A Way Out

"A Way Out" Continued...

Issue: "The audacity of real change," Aug. 23, 2008

It's a hard lifestyle to leave. Bonnie Brown came to the program just three weeks ago. A volunteer known as "Big Dog" who roves the streets looking for girls to rescue, brought her in. "I never had anyone genuinely tell me I was beautiful. They always wanted something in return," Brown said, barely able to sit still, her lips blistered and cracking. She has an associate's degree but lost custody of her children. Last month she was living behind a Texaco station, turning tricks for crack and blow-drying her hair with the washroom's hand dryer. She relapsed last weekend but came back a day later: "It is hard for me to believe that someone cares for me this much."

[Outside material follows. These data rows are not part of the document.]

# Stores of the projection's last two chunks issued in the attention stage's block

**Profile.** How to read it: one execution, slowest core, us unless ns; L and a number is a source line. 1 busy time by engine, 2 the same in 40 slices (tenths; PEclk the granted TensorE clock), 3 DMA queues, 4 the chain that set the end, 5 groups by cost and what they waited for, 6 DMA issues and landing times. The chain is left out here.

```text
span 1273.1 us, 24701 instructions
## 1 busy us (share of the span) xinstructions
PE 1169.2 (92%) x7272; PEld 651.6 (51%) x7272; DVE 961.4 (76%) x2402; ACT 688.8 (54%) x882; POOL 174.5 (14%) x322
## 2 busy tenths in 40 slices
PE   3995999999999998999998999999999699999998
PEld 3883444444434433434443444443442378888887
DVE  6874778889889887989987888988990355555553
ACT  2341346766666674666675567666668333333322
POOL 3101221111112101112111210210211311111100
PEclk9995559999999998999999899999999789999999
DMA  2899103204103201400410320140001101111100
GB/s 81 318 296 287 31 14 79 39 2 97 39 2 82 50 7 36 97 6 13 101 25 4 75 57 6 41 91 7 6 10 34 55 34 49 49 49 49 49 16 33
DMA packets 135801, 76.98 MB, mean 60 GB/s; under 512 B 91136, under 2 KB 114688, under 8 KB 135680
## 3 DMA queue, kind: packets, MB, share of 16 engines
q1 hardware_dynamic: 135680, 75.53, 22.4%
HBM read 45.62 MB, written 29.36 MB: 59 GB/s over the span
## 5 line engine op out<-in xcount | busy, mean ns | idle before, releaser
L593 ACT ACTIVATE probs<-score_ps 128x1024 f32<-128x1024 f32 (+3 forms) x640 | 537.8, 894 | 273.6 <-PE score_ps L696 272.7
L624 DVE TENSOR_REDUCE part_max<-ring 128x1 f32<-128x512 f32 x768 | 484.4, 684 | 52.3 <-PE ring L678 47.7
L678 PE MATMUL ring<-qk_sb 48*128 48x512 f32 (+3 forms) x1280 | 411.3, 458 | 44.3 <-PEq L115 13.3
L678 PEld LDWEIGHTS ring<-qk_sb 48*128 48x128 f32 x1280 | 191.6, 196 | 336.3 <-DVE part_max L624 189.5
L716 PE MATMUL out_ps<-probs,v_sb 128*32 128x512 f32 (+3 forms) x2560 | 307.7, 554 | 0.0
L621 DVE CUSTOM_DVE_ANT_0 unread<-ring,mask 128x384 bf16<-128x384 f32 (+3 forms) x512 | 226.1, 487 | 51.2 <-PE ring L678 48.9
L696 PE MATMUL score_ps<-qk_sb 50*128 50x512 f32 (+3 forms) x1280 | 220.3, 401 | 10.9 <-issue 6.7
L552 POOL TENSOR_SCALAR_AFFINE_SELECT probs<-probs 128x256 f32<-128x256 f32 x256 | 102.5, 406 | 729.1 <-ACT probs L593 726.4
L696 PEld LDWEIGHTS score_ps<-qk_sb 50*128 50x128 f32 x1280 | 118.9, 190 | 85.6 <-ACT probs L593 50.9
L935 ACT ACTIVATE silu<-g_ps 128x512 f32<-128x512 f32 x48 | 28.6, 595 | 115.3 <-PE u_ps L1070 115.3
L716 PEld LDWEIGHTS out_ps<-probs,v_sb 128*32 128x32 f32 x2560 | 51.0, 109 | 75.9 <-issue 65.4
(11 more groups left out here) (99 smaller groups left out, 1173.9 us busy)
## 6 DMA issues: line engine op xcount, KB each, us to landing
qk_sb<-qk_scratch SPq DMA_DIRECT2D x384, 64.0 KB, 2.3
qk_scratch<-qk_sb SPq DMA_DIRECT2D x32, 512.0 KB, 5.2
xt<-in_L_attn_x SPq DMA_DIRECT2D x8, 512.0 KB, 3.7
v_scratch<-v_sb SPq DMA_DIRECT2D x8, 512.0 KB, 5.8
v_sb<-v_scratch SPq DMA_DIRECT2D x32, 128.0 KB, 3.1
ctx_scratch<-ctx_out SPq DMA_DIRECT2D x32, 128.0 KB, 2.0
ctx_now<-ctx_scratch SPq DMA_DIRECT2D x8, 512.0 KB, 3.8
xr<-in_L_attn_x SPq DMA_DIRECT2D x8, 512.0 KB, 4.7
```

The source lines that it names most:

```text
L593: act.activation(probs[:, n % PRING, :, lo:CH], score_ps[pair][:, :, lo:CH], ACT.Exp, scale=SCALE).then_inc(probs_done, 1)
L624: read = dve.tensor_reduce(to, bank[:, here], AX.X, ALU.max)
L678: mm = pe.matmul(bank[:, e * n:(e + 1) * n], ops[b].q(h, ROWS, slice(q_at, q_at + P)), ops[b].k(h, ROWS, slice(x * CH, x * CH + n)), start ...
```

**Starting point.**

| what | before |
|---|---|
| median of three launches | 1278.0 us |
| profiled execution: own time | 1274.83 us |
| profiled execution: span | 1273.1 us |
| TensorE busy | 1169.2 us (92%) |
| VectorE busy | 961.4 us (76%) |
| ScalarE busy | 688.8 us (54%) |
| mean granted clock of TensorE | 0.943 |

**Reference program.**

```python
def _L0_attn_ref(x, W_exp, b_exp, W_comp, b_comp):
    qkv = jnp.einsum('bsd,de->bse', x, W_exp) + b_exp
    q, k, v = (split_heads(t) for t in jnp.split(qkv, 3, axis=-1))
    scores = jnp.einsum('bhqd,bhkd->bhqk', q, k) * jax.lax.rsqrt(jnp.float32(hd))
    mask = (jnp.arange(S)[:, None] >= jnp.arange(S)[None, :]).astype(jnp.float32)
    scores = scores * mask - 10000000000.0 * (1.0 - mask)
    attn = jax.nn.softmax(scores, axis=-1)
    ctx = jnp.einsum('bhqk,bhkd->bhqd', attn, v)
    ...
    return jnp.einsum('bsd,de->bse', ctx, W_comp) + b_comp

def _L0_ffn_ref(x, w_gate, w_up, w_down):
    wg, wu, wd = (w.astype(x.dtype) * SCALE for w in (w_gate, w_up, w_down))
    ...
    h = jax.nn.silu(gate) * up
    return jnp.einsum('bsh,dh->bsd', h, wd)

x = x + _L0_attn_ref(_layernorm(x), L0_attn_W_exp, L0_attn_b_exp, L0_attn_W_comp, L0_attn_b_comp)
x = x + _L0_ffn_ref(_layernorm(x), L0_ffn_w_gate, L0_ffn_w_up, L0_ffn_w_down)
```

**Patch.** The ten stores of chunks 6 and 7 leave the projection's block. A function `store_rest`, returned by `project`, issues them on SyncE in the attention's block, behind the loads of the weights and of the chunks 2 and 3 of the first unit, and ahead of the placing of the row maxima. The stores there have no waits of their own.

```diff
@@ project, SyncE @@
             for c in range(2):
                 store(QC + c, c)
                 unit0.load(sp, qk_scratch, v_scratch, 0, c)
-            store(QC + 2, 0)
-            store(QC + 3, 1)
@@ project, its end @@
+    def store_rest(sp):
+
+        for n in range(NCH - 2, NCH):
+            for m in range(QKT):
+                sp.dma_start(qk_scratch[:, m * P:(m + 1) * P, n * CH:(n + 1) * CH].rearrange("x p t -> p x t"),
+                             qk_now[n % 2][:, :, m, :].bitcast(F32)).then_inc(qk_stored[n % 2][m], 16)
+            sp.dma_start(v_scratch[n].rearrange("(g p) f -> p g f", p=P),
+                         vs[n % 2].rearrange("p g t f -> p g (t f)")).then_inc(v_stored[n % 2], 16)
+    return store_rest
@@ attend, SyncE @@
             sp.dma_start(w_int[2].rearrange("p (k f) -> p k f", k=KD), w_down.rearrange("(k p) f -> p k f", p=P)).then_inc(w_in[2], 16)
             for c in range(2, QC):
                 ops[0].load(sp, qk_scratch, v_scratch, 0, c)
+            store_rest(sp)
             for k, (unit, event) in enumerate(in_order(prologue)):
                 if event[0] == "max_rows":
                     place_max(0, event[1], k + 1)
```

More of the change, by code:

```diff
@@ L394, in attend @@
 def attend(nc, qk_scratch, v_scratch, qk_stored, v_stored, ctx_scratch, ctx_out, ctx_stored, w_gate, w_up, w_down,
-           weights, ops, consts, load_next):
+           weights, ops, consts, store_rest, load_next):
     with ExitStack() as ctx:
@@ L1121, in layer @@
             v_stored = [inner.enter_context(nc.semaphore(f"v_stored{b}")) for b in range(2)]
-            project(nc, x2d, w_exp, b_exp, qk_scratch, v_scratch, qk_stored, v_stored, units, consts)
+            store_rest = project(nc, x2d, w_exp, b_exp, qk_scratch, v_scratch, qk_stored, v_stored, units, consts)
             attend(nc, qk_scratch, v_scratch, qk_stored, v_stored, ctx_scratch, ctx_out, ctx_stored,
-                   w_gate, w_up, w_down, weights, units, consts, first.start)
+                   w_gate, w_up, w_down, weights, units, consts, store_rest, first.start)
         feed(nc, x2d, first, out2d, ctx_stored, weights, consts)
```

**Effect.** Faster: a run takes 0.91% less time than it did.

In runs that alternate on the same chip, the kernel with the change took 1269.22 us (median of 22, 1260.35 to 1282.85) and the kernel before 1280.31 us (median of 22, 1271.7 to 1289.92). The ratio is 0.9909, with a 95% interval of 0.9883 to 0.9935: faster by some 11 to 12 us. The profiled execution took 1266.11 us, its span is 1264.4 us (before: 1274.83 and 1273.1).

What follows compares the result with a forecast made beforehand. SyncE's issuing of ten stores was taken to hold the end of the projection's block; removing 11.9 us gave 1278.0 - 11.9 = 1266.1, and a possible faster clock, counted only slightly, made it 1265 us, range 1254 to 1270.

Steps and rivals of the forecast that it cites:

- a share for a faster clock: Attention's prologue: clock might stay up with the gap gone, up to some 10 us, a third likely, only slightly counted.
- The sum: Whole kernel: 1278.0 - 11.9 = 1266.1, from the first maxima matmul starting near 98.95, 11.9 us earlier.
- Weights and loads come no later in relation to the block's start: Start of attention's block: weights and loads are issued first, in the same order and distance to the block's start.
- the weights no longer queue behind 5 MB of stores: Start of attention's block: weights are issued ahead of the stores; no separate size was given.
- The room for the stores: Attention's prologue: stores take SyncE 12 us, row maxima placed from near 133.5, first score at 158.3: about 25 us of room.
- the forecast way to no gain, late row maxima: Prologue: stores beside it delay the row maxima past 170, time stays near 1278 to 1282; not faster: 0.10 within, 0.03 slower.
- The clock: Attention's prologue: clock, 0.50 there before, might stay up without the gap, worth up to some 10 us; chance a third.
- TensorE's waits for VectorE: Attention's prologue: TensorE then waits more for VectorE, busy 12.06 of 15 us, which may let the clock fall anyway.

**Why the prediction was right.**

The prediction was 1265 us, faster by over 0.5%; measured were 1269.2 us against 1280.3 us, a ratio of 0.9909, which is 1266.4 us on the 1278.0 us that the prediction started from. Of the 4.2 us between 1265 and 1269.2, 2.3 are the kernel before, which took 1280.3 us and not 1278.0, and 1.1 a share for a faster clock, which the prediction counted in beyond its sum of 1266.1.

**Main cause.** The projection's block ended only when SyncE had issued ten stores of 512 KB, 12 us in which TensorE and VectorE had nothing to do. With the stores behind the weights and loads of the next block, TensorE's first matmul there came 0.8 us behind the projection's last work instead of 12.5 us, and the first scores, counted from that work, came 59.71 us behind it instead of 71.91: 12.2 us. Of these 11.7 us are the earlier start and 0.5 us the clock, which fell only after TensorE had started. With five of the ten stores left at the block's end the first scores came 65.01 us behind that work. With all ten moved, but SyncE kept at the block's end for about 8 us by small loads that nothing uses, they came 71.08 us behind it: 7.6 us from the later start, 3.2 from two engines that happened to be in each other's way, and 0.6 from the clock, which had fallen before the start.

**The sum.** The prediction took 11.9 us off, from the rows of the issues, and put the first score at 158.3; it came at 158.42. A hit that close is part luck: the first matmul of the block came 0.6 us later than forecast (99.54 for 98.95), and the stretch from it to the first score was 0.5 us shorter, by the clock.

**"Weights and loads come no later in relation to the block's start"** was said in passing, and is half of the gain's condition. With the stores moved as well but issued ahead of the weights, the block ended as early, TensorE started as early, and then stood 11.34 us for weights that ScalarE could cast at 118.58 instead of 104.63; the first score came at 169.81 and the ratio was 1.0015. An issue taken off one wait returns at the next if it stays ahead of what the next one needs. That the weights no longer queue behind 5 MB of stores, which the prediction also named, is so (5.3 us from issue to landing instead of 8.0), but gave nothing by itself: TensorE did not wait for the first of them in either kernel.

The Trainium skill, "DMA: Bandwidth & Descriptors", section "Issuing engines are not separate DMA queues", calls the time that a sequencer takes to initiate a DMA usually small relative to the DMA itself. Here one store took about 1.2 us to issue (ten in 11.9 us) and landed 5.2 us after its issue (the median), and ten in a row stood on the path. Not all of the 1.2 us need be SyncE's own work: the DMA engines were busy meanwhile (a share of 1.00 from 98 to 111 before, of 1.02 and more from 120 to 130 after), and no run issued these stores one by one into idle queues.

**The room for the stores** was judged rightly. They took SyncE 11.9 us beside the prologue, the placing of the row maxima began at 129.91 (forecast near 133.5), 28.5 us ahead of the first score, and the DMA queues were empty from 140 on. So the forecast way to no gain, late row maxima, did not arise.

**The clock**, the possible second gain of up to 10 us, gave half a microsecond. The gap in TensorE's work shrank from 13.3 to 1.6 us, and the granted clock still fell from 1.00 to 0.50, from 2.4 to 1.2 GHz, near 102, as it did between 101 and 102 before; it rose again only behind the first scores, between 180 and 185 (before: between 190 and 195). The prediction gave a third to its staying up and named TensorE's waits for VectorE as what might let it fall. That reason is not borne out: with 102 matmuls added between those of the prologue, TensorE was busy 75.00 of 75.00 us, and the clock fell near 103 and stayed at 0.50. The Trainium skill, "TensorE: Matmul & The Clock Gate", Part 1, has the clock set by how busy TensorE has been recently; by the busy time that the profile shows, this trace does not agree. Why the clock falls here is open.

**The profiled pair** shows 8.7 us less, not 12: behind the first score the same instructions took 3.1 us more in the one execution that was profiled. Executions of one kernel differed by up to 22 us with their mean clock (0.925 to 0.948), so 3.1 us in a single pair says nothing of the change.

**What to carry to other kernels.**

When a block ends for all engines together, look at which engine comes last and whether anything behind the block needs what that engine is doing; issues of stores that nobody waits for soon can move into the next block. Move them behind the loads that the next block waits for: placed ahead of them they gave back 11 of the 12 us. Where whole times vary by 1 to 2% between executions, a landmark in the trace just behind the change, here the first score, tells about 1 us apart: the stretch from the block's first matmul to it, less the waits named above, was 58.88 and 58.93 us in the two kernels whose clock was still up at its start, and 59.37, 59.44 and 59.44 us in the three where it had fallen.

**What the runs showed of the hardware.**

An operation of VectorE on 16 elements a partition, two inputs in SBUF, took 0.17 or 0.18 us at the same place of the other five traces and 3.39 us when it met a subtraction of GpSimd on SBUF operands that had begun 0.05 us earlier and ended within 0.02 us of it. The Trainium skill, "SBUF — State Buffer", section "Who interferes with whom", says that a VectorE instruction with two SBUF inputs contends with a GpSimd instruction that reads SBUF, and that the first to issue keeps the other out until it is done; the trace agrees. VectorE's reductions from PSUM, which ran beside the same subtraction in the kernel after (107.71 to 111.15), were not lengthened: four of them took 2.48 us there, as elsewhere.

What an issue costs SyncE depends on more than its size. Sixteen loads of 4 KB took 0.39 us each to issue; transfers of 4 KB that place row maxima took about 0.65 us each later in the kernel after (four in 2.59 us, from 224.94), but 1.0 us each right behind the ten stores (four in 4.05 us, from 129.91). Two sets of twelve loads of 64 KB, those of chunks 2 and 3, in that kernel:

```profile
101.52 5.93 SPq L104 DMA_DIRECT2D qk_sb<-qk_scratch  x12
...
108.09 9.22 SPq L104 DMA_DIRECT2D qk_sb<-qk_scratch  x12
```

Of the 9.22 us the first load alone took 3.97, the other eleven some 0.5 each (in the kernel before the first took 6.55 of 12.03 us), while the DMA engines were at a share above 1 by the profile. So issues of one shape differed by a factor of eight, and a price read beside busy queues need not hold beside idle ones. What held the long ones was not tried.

But Brown must also show she is committed to the program. "It always bothers you [to turn some away]," Wiley said, "but I can't be their enabler if I'm going to love them like Christ does." She treats relapses like Brown's on an individual basis.

George Kuykendall is a former helicopter pilot whose bear-like frame would barely fit in a cockpit now. A father of three girls, he's also executive director of A Way Out's parent organization, Citizens for Community Values. He and Wiley took WORLD for a tour of Memphis' sex trade, pointing out strip clubs and "ho tracks," blocks of dirty streets lined with cheap restaurants and dilapidated office buildings where prostitutes sell themselves. One club peaks at 3 a.m. when FedEx, the heart of Memphis' economy, lets out its night shift.

"What Carol's doing is the first thing they have seen that's making a difference and getting these women off the street," he said. "They" are the police, who now refer clients to the program and work with Kuykendall to stop the problem where it starts: in the clubs. "Memphis has been the rape capital of the country for several years," he said, "and that's a byproduct of the other things that go on."

For the last nine years Kuykendall has campaigned successfully for various city ordinances designed to curtail the clubs; now laws limit operating hours, ban alcohol sales, and keep strippers at least six feet from patrons. They seem to be working. When Kuykendall came to Memphis there were 13 strip joints; now there are nine. Sometimes he visits the remnants of the city's former No. 1 club, Platinum Plus, the site of his greatest regulatory achievement. Chains bar its doors and the only thing that's naked is the parking lot.

Kuykendall drove on and the club, about 20 miles from Graceland, faded in the mirrors. Wiley peered out the window of the SUV, scanning the sidewalks for prostitutes and hoping to give them a small care package of tissues, lipstick, lotion, and some information about A Way Out. "We find them dancing in the dark," she said, "and we want them living in the light."